Work to complete: Return the lines of the data below in which the string "memset" occurs.

Dataset extract:
/---

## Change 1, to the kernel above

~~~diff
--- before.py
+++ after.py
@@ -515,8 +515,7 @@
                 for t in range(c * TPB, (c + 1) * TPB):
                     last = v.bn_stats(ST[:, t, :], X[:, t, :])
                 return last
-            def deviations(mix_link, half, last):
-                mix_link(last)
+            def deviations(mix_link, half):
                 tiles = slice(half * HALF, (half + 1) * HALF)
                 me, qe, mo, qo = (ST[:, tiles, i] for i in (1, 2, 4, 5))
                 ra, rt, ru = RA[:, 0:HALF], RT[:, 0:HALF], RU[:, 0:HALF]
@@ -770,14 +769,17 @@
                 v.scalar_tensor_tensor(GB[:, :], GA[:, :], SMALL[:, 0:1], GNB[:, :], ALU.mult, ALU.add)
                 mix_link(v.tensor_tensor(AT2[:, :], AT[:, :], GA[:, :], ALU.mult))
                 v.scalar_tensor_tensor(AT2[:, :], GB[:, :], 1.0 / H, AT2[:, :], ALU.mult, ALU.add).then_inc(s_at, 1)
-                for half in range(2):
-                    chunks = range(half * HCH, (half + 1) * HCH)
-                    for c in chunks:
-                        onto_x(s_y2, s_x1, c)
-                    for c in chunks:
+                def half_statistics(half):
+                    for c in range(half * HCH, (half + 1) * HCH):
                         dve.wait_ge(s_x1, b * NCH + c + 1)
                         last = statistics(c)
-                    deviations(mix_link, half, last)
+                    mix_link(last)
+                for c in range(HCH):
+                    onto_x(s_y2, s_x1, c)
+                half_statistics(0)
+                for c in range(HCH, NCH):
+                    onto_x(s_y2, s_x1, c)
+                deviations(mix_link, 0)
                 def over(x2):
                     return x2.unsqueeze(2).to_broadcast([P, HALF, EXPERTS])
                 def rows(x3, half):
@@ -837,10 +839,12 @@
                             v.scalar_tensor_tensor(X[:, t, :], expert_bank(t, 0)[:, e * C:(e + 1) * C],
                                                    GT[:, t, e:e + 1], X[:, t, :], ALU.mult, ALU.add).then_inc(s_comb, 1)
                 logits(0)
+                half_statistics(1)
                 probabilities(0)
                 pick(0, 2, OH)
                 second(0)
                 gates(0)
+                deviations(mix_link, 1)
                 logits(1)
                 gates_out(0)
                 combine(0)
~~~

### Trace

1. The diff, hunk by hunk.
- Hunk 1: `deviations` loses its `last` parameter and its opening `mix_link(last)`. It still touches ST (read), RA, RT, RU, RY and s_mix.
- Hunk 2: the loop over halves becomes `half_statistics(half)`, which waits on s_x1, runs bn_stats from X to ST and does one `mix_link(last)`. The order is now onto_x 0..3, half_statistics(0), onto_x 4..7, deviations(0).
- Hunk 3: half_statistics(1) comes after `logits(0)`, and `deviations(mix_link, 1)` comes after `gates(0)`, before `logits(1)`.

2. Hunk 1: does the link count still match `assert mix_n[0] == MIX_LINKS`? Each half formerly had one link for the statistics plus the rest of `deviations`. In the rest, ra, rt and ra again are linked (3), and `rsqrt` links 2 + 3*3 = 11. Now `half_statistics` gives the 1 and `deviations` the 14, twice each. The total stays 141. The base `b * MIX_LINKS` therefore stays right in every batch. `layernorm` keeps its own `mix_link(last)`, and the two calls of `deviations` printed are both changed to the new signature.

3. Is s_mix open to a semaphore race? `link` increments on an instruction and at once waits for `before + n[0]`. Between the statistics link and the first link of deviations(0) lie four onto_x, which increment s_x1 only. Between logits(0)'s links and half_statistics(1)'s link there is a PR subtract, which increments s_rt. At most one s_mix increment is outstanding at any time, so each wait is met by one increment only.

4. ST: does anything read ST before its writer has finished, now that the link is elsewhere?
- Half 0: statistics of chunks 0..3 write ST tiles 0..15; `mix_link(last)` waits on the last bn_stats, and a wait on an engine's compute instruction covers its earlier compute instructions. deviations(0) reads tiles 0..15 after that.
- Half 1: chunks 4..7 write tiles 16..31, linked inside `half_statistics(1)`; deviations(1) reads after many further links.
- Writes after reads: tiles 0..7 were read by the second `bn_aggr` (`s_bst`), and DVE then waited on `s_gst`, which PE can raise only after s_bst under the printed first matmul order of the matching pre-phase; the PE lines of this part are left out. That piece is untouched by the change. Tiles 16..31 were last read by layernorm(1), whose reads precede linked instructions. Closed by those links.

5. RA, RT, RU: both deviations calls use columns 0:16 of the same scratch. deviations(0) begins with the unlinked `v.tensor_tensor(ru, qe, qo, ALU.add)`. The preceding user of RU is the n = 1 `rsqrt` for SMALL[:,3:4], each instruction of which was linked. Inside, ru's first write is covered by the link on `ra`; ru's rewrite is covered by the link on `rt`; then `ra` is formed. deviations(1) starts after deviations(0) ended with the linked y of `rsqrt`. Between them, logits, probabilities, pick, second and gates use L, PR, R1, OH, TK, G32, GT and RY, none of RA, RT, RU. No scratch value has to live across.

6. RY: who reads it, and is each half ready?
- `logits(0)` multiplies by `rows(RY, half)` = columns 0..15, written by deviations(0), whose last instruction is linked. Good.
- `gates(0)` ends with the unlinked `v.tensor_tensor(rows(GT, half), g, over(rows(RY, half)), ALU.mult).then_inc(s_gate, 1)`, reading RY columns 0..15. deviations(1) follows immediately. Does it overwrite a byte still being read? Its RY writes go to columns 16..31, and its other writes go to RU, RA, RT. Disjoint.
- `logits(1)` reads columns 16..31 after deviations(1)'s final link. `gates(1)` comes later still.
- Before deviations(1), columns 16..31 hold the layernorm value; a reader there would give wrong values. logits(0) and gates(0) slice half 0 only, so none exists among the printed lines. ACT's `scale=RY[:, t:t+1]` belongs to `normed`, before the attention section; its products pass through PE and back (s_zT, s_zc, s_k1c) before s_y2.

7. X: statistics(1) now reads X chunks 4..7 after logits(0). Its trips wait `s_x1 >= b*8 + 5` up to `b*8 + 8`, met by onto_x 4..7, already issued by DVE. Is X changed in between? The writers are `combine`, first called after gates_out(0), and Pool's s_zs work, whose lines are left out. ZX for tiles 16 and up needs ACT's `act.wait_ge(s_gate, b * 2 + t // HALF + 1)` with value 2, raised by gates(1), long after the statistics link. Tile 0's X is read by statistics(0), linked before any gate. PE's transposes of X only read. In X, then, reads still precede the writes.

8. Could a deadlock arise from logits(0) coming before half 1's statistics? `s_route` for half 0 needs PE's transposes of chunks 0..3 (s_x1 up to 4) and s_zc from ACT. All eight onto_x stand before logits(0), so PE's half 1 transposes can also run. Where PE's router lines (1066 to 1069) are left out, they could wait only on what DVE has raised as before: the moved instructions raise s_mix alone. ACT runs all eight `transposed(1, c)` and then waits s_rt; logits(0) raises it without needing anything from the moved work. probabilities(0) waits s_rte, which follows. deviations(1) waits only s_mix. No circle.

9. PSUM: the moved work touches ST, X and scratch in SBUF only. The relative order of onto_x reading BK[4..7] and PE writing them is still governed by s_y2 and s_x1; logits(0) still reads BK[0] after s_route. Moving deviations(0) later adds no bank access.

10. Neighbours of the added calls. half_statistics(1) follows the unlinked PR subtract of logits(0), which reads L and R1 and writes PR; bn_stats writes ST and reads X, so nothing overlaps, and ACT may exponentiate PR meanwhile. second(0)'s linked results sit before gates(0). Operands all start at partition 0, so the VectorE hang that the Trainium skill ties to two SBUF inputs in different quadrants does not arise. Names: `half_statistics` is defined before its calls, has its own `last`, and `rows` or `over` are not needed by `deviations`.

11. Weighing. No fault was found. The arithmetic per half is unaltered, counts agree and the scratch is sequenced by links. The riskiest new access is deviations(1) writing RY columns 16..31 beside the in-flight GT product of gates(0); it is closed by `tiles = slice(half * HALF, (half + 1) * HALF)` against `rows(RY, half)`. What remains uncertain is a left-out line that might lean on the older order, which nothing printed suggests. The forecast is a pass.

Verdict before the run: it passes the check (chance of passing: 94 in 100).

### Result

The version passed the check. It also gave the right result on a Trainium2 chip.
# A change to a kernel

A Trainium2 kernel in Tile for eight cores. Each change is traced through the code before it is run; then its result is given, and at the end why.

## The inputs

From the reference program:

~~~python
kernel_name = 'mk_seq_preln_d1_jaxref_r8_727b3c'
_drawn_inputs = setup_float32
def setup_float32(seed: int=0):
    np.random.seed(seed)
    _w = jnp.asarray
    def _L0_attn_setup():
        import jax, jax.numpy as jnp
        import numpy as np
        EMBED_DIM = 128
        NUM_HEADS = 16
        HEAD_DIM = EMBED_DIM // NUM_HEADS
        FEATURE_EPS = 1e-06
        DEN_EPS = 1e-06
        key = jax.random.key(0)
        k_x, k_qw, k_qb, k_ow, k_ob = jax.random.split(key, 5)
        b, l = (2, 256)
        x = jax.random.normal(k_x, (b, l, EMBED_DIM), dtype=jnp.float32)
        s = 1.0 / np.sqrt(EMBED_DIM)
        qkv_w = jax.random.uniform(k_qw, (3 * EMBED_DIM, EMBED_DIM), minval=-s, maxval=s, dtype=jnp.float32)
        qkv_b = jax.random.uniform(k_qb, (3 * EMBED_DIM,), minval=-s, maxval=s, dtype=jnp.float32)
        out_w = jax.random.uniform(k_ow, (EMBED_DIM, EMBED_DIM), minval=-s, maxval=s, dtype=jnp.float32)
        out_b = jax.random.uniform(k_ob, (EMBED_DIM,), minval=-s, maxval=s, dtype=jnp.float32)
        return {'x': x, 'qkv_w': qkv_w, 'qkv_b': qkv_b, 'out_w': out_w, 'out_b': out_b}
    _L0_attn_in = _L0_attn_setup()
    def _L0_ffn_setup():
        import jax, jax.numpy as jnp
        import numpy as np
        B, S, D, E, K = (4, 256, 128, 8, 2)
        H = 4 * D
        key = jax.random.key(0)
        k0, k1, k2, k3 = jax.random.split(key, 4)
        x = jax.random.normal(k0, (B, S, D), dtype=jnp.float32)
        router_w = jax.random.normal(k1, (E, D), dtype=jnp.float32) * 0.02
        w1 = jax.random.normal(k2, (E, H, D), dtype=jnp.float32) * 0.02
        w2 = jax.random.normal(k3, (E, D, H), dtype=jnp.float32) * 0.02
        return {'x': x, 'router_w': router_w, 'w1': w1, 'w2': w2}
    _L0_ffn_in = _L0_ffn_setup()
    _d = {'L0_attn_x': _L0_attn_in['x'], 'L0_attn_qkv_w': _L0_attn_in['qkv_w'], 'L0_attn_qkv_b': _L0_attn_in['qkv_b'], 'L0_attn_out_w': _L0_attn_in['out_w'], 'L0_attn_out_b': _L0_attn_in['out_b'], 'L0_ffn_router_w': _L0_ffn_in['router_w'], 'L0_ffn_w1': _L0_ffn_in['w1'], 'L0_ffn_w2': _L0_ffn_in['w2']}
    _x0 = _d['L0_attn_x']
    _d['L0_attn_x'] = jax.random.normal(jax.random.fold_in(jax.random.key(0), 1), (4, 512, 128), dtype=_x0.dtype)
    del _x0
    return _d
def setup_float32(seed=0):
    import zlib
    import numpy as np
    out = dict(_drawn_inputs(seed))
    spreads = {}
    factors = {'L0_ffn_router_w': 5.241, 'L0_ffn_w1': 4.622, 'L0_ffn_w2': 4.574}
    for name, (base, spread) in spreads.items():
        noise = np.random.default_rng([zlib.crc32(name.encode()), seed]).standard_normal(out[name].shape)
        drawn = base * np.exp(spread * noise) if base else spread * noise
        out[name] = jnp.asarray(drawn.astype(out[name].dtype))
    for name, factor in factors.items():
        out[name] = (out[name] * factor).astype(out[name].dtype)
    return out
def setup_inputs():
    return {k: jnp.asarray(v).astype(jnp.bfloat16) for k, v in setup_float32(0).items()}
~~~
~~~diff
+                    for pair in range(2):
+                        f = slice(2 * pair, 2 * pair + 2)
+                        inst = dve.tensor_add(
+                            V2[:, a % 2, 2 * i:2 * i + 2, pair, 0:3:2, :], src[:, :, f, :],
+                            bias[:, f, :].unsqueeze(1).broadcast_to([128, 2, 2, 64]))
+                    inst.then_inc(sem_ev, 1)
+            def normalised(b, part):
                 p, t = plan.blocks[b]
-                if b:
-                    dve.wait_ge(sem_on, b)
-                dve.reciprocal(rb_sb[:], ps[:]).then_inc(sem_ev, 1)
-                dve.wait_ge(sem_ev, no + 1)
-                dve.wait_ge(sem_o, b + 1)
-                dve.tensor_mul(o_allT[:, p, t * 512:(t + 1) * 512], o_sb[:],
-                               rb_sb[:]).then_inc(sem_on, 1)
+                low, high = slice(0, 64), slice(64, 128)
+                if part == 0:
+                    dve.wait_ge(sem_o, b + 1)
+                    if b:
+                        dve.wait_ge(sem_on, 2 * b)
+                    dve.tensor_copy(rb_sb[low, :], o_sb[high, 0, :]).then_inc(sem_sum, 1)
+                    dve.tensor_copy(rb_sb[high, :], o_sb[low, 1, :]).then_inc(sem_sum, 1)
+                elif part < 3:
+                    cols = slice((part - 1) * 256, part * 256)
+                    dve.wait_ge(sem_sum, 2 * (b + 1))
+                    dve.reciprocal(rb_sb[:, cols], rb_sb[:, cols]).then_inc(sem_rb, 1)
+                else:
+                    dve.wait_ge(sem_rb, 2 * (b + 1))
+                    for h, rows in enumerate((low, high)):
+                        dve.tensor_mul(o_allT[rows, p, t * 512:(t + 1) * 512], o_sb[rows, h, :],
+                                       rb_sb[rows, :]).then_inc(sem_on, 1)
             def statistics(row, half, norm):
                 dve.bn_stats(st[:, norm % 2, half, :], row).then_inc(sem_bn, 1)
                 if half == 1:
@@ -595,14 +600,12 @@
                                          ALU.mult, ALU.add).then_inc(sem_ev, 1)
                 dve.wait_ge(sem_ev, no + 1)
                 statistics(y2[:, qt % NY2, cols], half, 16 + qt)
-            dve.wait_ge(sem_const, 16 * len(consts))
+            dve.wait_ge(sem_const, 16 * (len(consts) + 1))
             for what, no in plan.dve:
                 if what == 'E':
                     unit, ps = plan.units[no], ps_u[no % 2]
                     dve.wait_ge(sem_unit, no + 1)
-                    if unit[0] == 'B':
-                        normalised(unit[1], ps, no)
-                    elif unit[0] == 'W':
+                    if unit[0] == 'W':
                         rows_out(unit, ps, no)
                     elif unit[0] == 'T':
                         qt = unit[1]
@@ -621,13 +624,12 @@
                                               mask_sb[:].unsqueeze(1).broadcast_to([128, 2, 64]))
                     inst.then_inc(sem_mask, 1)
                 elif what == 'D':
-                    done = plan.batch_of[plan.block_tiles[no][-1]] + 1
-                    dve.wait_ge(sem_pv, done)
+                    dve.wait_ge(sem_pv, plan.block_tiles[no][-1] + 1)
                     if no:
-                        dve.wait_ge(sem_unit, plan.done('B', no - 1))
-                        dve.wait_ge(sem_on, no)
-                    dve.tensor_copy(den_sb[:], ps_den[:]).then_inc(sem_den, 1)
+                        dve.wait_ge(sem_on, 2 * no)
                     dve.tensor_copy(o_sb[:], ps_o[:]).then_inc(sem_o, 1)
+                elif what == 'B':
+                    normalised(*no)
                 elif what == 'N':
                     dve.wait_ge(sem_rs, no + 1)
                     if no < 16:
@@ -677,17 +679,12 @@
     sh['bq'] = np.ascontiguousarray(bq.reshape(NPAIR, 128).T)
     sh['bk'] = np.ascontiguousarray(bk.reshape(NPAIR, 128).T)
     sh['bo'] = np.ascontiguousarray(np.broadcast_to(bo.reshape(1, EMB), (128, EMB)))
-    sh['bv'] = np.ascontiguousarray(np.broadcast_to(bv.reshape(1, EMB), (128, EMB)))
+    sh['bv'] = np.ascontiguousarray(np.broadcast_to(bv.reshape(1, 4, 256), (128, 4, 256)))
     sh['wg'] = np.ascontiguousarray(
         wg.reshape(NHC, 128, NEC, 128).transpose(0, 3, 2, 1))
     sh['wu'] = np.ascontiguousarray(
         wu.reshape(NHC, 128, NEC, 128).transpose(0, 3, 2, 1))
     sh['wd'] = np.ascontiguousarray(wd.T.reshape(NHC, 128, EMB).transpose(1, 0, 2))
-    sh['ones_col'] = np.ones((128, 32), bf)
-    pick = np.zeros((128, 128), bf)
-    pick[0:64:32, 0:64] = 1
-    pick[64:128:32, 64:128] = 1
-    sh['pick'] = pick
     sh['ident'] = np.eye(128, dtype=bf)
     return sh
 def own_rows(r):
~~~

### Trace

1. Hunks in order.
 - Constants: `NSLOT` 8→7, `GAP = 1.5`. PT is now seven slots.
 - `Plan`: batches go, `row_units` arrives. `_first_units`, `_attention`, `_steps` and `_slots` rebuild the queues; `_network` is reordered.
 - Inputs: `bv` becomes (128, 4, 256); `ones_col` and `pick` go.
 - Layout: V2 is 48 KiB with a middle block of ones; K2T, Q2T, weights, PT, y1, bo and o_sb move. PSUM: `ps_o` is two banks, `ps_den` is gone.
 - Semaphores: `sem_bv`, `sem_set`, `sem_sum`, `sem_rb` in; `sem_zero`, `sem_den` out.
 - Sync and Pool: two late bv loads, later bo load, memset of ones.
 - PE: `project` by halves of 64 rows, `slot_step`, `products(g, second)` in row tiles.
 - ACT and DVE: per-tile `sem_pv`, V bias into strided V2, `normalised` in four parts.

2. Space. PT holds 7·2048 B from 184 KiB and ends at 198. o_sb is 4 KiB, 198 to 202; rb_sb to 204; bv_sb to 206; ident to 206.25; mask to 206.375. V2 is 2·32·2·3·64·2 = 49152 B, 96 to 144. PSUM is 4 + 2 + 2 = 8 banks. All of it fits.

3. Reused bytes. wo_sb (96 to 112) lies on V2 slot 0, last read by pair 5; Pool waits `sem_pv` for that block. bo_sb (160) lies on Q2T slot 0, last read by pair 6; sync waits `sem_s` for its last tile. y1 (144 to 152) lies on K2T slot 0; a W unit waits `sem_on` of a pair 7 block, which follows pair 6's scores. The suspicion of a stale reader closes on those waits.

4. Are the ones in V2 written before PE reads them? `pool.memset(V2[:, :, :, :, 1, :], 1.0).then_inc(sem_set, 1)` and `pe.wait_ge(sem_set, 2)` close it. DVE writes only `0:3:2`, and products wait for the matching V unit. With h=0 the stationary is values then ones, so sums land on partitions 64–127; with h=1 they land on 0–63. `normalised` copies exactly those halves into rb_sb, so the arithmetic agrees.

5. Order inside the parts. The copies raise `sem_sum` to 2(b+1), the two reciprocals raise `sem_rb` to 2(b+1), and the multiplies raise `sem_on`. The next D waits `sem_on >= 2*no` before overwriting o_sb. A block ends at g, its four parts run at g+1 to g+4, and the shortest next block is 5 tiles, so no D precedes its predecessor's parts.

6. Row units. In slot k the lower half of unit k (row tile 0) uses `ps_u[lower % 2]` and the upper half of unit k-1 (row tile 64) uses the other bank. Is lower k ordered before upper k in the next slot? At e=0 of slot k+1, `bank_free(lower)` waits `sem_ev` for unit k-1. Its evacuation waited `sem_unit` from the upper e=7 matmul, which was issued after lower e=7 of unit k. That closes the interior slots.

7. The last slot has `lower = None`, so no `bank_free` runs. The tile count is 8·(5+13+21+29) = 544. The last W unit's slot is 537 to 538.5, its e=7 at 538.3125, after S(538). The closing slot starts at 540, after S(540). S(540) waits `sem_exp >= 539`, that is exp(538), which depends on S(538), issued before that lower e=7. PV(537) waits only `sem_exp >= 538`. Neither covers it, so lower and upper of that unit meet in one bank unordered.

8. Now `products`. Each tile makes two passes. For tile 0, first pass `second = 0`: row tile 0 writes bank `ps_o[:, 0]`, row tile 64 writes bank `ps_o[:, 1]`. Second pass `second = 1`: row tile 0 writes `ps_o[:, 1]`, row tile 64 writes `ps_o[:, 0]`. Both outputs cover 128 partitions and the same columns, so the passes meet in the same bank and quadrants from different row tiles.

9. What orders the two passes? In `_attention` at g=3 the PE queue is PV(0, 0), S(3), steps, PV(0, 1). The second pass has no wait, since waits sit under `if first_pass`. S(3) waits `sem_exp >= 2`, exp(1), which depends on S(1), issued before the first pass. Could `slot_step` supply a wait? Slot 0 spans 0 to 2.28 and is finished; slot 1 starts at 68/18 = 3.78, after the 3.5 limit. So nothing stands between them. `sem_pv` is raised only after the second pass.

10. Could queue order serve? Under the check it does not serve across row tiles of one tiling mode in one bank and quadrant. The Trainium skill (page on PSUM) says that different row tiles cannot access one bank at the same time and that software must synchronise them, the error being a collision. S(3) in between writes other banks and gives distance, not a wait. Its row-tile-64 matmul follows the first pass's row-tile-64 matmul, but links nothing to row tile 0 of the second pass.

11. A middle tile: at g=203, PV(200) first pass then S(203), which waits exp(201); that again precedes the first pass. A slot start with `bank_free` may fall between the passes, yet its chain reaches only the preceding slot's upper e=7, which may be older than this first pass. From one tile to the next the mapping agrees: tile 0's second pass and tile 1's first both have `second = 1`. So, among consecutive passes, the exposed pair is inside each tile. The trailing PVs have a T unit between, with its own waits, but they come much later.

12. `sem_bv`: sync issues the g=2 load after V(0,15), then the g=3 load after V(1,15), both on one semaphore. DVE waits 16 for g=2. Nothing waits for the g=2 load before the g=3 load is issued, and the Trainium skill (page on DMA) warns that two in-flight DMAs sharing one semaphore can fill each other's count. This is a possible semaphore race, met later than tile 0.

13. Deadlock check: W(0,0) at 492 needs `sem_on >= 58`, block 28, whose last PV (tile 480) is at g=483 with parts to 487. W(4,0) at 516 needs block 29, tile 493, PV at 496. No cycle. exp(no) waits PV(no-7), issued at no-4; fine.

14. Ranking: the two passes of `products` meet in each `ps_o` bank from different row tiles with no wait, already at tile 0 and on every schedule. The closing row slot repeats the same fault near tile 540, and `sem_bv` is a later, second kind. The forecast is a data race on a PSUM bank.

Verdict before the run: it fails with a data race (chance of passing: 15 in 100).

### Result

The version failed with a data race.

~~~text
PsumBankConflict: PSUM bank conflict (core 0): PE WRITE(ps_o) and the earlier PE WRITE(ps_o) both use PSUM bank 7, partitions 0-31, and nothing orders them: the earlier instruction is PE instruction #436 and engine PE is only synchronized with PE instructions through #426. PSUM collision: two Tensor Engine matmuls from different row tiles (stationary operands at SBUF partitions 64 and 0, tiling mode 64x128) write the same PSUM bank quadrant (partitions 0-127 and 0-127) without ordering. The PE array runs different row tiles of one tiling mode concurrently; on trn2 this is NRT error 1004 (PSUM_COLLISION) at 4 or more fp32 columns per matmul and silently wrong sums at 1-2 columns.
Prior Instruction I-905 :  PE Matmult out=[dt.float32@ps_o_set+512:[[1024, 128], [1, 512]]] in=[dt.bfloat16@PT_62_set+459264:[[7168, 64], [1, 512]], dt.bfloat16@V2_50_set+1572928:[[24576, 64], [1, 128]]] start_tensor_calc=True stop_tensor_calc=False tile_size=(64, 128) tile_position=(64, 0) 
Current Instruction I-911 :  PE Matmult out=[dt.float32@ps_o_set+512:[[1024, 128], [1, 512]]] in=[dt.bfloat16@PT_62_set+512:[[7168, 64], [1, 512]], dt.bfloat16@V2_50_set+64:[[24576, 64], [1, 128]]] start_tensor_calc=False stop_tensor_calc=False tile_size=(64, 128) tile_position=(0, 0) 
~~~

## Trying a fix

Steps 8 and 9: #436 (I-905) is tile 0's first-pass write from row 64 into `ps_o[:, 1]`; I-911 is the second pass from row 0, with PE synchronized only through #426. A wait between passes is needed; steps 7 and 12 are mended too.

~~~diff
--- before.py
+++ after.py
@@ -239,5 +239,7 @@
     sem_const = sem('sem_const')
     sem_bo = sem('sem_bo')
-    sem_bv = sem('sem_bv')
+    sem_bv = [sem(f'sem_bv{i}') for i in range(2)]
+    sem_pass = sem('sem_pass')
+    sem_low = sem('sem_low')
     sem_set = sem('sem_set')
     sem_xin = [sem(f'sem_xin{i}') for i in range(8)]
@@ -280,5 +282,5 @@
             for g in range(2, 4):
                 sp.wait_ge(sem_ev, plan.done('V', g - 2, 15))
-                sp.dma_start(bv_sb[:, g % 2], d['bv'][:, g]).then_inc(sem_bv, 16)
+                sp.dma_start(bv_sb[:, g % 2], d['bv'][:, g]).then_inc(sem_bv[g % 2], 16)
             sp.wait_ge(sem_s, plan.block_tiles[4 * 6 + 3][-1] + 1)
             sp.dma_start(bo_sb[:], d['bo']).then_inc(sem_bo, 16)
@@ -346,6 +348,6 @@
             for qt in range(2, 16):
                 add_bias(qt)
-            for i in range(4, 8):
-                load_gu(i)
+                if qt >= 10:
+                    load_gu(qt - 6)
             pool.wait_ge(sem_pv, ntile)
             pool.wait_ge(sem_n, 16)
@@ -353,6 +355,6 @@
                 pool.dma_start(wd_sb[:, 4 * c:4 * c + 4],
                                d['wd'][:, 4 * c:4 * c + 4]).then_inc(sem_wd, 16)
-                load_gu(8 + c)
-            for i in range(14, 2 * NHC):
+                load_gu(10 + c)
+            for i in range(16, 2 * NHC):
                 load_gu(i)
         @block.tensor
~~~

\---

Task response:
 - Sync and Pool: two late bv loads, later bo load, memset of ones.
4. Are the ones in V2 written before PE reads them? `pool.memset(V2[:, :, :, :, 1, :], 1.0).then_inc(sem_set, 1)` and `pe.wait_ge(sem_set, 2)` close it. DVE writes only `0:3:2`, and products wait for the matching V unit. With h=0 the stationary is values then ones, so sums land on partitions 64–127; with h=1 they land on 0–63. `normalised` copies exactly those halves into rb_sb, so the arithmetic agrees.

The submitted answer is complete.